Not sure how import they are in terms of the JNCIE test, but I am just curious and hate to leave them unresolved!

hoogen82

Please post advertise/receive protocol output from hub.. show route hidden detail..

Also the last two problems you wouldn't require those commands on M-Series

yren

hoogen82 wrote: »

Please post advertise/receive protocol output from hub.. show route hidden detail..

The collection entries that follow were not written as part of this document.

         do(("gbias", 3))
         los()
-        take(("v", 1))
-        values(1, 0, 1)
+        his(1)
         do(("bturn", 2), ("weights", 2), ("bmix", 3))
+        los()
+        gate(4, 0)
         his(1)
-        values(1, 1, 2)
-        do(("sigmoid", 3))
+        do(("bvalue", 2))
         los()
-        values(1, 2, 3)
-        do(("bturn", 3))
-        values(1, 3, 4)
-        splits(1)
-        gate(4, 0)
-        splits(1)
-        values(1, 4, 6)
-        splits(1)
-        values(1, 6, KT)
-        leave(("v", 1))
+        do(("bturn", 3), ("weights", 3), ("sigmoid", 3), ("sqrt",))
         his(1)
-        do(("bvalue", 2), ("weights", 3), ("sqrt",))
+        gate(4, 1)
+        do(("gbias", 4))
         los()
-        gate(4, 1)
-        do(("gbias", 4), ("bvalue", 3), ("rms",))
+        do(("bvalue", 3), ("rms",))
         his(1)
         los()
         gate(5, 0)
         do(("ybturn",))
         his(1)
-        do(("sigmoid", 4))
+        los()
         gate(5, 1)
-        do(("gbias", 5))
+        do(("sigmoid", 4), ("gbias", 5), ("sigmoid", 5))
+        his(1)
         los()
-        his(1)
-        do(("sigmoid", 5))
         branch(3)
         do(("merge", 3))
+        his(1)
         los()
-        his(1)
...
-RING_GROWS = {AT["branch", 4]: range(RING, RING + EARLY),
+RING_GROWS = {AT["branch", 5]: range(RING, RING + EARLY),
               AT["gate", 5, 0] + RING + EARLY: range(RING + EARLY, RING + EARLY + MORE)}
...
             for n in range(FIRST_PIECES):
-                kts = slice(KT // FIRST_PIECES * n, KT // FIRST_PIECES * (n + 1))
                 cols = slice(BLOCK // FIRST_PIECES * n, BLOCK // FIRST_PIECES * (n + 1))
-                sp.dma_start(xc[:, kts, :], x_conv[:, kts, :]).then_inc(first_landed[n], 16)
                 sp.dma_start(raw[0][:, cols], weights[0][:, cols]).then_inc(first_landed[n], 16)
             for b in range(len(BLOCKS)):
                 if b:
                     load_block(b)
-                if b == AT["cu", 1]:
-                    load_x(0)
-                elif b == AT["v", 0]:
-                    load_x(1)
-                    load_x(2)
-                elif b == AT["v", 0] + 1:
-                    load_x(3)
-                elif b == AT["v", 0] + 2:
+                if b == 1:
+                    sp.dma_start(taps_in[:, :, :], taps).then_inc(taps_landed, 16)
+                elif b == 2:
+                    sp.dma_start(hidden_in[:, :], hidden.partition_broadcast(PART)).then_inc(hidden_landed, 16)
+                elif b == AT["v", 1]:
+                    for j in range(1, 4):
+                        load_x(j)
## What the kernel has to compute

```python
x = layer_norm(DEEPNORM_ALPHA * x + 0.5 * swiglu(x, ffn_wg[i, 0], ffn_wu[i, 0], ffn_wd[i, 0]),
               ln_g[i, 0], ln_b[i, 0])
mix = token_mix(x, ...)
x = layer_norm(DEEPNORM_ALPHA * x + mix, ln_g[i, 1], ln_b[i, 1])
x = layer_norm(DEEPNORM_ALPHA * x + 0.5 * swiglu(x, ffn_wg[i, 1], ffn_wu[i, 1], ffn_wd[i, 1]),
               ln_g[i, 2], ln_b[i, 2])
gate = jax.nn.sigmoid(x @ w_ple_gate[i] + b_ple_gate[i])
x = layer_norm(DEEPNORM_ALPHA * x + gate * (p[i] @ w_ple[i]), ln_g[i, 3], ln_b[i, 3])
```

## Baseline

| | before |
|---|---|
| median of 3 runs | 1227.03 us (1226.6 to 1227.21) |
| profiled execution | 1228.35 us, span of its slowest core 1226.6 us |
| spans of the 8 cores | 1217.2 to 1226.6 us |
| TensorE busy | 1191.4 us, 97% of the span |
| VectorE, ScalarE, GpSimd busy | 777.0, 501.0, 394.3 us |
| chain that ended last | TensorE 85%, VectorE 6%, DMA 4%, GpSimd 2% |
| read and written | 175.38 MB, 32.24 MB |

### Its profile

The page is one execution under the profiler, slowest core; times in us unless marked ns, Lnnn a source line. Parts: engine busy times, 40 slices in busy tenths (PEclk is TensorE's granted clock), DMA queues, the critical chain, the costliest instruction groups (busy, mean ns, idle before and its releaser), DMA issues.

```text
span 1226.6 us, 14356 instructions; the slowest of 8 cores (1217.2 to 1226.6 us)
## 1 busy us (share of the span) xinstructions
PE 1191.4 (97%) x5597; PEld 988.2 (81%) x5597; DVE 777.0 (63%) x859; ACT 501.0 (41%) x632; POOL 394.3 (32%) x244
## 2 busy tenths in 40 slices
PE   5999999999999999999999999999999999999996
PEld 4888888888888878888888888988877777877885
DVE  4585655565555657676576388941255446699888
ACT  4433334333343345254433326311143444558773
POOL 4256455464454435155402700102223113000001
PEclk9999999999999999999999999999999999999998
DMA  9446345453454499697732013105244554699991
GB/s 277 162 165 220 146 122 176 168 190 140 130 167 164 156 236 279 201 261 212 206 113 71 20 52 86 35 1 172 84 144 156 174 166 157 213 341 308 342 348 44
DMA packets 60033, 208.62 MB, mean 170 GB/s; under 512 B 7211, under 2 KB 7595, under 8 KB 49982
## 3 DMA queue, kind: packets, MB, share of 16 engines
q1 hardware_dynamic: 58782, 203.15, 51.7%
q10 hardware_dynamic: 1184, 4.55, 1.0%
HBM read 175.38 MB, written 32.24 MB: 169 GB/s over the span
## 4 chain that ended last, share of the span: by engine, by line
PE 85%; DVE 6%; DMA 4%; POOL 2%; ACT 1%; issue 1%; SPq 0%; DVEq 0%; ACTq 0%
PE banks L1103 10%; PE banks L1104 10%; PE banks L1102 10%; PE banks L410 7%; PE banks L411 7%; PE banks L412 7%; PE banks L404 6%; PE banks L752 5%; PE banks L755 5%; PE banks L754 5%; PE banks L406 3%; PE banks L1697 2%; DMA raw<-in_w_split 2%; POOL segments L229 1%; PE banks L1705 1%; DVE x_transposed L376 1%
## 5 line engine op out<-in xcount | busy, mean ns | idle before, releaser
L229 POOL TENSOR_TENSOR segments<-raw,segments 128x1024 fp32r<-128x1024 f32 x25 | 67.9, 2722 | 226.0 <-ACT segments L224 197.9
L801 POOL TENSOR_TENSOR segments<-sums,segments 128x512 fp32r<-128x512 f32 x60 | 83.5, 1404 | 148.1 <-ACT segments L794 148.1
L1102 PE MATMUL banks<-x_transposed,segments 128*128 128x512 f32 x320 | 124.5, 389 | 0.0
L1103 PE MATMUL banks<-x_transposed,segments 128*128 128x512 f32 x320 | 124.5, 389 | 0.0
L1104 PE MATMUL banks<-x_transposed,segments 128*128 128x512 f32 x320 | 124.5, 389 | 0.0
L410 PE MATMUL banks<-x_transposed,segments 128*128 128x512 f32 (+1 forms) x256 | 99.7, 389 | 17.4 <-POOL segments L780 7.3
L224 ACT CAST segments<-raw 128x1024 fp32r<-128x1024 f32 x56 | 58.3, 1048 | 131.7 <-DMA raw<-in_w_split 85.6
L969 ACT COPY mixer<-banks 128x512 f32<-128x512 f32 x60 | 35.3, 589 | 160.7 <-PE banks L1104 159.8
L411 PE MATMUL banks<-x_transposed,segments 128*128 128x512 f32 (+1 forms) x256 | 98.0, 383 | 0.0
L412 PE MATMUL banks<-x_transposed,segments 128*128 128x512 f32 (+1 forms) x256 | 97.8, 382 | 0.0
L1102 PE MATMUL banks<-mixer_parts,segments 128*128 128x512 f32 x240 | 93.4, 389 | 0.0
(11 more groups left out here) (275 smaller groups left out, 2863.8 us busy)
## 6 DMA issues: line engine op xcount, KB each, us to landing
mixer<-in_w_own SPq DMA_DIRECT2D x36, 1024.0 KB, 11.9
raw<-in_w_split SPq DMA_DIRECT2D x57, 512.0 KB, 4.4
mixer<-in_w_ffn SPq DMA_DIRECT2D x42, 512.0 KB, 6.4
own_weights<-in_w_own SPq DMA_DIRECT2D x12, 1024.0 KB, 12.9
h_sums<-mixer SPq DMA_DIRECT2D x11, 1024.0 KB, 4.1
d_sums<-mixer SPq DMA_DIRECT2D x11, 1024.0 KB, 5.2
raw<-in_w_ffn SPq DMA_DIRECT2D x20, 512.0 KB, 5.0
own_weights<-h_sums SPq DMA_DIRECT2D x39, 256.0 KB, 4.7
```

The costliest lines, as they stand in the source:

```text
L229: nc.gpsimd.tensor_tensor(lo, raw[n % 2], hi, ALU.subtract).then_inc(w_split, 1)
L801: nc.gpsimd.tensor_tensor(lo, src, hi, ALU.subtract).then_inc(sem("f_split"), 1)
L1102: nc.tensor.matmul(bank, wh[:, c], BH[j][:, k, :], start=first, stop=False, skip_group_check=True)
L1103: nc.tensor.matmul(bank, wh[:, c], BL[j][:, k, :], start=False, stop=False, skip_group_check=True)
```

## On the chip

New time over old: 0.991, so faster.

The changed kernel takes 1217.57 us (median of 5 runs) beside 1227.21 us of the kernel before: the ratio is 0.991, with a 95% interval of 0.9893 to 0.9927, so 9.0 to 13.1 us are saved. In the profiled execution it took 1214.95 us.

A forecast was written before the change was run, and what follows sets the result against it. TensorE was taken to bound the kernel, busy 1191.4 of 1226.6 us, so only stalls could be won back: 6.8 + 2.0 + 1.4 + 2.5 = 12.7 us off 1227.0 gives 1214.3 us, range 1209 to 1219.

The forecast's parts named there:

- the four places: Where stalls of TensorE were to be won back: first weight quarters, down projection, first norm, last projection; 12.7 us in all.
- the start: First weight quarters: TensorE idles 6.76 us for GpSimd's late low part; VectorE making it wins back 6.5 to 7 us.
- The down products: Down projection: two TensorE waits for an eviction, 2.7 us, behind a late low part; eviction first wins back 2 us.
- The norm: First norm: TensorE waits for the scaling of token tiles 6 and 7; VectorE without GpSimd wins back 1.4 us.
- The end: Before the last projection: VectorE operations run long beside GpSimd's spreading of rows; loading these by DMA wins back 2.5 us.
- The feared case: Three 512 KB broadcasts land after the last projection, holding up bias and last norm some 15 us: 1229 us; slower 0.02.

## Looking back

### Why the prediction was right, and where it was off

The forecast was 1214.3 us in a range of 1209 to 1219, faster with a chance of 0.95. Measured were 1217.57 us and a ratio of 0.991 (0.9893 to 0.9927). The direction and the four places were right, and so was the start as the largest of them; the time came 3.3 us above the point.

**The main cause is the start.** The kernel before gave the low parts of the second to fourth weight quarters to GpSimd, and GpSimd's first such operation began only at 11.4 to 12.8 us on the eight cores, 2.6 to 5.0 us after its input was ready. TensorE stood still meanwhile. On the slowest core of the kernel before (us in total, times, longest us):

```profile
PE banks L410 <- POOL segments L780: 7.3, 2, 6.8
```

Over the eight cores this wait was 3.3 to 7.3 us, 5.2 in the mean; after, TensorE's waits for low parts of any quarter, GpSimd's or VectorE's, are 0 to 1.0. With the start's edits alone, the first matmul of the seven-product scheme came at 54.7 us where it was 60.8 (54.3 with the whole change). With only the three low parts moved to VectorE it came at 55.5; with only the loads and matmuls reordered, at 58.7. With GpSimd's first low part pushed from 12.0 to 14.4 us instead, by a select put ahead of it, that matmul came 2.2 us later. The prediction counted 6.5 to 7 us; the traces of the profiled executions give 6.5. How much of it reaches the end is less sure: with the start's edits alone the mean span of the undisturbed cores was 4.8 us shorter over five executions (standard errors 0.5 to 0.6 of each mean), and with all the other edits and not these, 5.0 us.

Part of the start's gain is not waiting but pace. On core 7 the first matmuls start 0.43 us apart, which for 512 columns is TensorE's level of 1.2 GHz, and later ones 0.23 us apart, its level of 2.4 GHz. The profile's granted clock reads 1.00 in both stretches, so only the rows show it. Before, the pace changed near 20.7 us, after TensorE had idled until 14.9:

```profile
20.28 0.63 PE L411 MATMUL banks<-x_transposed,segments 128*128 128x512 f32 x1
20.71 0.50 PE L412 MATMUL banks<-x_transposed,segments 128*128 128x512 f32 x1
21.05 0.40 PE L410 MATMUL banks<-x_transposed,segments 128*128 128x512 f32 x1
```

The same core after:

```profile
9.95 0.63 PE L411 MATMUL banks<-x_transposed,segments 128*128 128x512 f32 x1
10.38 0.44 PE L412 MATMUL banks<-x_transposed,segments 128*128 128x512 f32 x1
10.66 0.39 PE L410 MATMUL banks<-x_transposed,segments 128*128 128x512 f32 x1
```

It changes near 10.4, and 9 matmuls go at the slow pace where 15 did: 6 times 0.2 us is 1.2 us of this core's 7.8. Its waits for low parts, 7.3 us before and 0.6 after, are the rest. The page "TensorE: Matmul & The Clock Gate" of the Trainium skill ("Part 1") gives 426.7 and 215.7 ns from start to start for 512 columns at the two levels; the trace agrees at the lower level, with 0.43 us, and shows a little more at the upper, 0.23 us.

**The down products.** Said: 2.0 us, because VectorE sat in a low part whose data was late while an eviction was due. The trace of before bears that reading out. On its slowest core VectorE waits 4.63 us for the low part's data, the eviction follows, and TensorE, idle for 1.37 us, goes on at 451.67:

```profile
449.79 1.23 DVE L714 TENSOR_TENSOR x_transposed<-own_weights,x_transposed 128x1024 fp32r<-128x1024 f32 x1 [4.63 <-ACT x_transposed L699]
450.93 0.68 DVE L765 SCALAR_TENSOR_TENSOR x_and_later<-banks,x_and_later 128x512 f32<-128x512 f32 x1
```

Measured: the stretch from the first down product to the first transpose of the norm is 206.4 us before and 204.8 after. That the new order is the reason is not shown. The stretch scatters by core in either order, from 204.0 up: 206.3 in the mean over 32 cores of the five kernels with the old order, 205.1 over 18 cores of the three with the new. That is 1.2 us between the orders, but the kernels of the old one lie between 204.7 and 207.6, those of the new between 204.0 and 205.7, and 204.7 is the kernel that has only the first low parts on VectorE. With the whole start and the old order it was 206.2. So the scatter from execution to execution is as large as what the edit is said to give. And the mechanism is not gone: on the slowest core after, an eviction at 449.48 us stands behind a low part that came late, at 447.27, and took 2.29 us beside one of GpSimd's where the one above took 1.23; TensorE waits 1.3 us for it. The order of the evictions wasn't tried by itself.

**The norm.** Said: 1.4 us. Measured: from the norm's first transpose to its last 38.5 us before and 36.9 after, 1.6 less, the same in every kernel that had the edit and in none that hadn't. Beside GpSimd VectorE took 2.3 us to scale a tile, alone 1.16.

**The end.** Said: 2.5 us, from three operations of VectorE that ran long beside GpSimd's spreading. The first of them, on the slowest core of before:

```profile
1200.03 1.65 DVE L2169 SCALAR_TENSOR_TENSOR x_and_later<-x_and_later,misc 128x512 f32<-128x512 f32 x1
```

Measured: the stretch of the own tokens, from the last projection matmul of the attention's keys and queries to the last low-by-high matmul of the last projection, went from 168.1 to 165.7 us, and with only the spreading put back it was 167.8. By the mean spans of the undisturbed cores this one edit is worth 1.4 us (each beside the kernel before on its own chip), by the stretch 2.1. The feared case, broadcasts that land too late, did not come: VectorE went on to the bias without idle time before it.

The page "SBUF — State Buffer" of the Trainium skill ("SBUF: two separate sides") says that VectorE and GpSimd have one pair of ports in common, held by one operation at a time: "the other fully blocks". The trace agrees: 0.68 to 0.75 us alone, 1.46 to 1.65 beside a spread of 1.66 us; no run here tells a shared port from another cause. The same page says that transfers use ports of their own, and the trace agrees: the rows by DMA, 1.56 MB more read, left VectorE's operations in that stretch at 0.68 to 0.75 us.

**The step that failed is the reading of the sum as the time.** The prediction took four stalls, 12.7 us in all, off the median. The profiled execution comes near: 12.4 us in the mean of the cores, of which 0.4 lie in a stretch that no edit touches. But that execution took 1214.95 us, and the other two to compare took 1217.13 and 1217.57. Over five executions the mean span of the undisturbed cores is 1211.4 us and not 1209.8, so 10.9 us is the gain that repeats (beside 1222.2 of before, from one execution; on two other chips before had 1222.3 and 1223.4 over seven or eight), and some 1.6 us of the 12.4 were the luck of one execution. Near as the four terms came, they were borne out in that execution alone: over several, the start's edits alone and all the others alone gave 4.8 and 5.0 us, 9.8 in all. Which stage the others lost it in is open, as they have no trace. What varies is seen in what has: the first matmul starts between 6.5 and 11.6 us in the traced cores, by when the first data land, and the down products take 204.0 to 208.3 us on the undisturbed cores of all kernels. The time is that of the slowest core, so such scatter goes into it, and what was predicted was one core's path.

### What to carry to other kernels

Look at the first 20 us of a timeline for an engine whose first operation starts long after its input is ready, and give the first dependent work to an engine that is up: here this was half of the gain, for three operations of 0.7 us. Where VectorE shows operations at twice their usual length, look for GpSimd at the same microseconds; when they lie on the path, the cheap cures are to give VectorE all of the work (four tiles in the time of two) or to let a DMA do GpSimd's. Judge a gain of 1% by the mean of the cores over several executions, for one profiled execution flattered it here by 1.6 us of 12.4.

Also the last two problems you wouldn't require those commands on M-Series

For the hub-spoke question using bgp, I figured it out.
If only bgp is used in hub-ce to hub-pe, then hub-ce needs be configured as-override on the bgp neighbor sending out the prefix, not on the neighbor receiving the prefix. (It has 2 bgp neighbors since there are 2 ce-pe interfaces)
If bgp is used in all ce-pe connections, then each PE should configure as-override on the vrf bgp neighbor facing the CE. For hub-PE, only vrf "in" needs config as-override since it is sending the prefix to hub-CE.
As a result, CEs' routes will be reflected back to themselves by PEs, since their original AS number is removed and PE believes this is a new ebgp peer with different AS number...I believe there are many ways to prevent this happening. I applied an export policy on the VRF BGP neighbor. In the policy, everything learned from protocol bgp, neighbor (ce's ip) is rejected.
I did not use "autonomos systems X loops 1" which is suggested in the SW config guide on PEs since hub-PE's AS number is overriden by hub-CE so it has no chance to see loop in AS-path.
Please let me know what you guys are doing to prevent loop, thanks!